El problema no es tener cortisol.

Lo importante es entender cómo responde el organismo ante una situación de estrés y cómo consigue recuperar el equilibrio después.

Por eso conviene desconfiar de explicaciones demasiado simples del tipo “tienes el cortisol alto y por eso te pasa todo”. Los síntomas relacionados con el estrés pueden tener múltiples causas y no pueden atribuirse únicamente a una hormona sin una valoración adecuada.

¿Se puede entrenar la capacidad de regulación?

Cuando el problema está relacionado con una dificultad persistente para pasar de estados de activación a estados de mayor calma, existen diferentes estrategias que pueden ayudar, dependiendo de la situación de cada persona.

Entre ellas están los cambios en hábitos de sueño, actividad física, técnicas de relajación, intervención psicológica y otras estrategias orientadas a mejorar la regulación del estrés.

El neurofeedback plantea otro enfoque: entrenar determinados patrones de actividad cerebral mediante un sistema de feedback en tiempo real.

En Espacio Feedback, el entrenamiento se realiza registrando la actividad cerebral mediante sensores y proporcionando información al cerebro durante la sesión. La respuesta de cada persona permite adaptar el entrenamiento a sus características y objetivos.

No se trata de “apagar el estrés” ni de garantizar que una persona deje de sentir presión.

El objetivo es favorecer una mejor capacidad de autorregulación y facilitar que el sistema nervioso pueda responder de una forma más adecuada a las demandas de cada situación.

¿Cuándo conviene prestar atención a estas señales?

No hace falta esperar a sentirse completamente desbordado.

Si llevas semanas o meses notando que duermes peor, estás constantemente tenso, te cuesta concentrarte, te sientes agotado o tienes cada vez más dificultad para desconectar, merece la pena detenerse y observar qué está ocurriendo.

Y si los síntomas son intensos, persistentes, empeoran o interfieren con tu vida cotidiana, es importante consultar con un profesional sanitario para valorar sus posibles causas.

El objetivo no debería ser simplemente aguantar más presión.

También puede ser aprender a recuperar mejor.

En Espacio Feedback, en Madrid, el proceso comienza con una valoración inicial para conocer qué quieres trabajar y adaptar el entrenamiento a tus características. Las sesiones de neurofeedback monitorizan la actividad cerebral y proporcionan feedback en tiempo real durante el entrenamiento.

Si llevas demasiado tiempo funcionando en modo exigencia y quieres entender mejor qué puede estar ocurriendo y si este tipo de entrenamiento puede encajar contigo, puedes informarte sobre el proceso y valorar tu caso con nuestro equipo.

Estrés crónico

En resumen

El estrés forma parte de la vida y puede ser útil cuando necesitamos responder ante una exigencia concreta. Lo que puede resultar problemático es permanecer durante demasiado tiempo en un estado de activación sin suficiente recuperación.
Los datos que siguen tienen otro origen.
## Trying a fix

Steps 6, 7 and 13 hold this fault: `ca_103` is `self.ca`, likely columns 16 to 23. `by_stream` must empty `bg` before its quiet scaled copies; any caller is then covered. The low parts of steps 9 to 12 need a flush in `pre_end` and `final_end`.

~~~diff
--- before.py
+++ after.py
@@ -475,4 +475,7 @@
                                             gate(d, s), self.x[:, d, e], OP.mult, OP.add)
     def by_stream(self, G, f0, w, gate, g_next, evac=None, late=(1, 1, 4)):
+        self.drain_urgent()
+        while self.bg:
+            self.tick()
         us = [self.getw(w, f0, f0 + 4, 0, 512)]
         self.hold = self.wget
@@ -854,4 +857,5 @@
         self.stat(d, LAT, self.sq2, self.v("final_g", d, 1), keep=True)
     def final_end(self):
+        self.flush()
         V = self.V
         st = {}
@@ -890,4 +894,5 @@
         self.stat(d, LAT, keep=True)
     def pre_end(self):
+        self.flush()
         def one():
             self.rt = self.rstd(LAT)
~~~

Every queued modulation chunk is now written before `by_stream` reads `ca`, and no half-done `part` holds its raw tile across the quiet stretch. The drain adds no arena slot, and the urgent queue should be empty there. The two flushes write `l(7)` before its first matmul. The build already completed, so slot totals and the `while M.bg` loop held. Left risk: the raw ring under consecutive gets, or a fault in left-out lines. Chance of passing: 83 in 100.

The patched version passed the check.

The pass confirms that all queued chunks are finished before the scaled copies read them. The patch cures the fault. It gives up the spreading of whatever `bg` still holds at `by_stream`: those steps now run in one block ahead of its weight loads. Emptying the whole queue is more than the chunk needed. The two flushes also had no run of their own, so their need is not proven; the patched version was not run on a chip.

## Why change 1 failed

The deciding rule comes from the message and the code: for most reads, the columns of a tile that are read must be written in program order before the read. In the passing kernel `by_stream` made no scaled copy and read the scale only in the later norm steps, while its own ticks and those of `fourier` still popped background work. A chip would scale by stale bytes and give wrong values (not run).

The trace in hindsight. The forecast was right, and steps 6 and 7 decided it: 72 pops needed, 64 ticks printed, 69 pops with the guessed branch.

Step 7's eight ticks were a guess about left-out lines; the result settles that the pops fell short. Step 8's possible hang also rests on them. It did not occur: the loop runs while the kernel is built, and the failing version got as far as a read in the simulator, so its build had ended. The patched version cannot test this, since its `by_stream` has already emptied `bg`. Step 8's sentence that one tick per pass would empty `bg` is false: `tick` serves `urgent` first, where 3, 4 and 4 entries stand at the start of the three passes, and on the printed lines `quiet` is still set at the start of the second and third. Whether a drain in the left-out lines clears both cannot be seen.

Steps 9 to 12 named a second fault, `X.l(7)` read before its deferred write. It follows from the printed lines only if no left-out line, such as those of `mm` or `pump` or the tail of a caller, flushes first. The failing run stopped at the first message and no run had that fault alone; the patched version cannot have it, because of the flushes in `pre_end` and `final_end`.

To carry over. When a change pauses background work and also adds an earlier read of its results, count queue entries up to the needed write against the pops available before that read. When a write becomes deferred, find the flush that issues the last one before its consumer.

El cuerpo puede expresarlo de muchas maneras: tensión muscular, alteraciones del sueño, cansancio, problemas digestivos, irritabilidad, dificultad para concentrarse o sensación de no poder desconectar.

Reconocer esas señales no significa diagnosticar qué ocurre. Significa prestar atención antes de que se conviertan en algo que simplemente damos por normal.

Y, cuando la recuperación se ha vuelto difícil, buscar una estrategia adecuada puede ser más útil que seguir intentando funcionar a base de esfuerzo.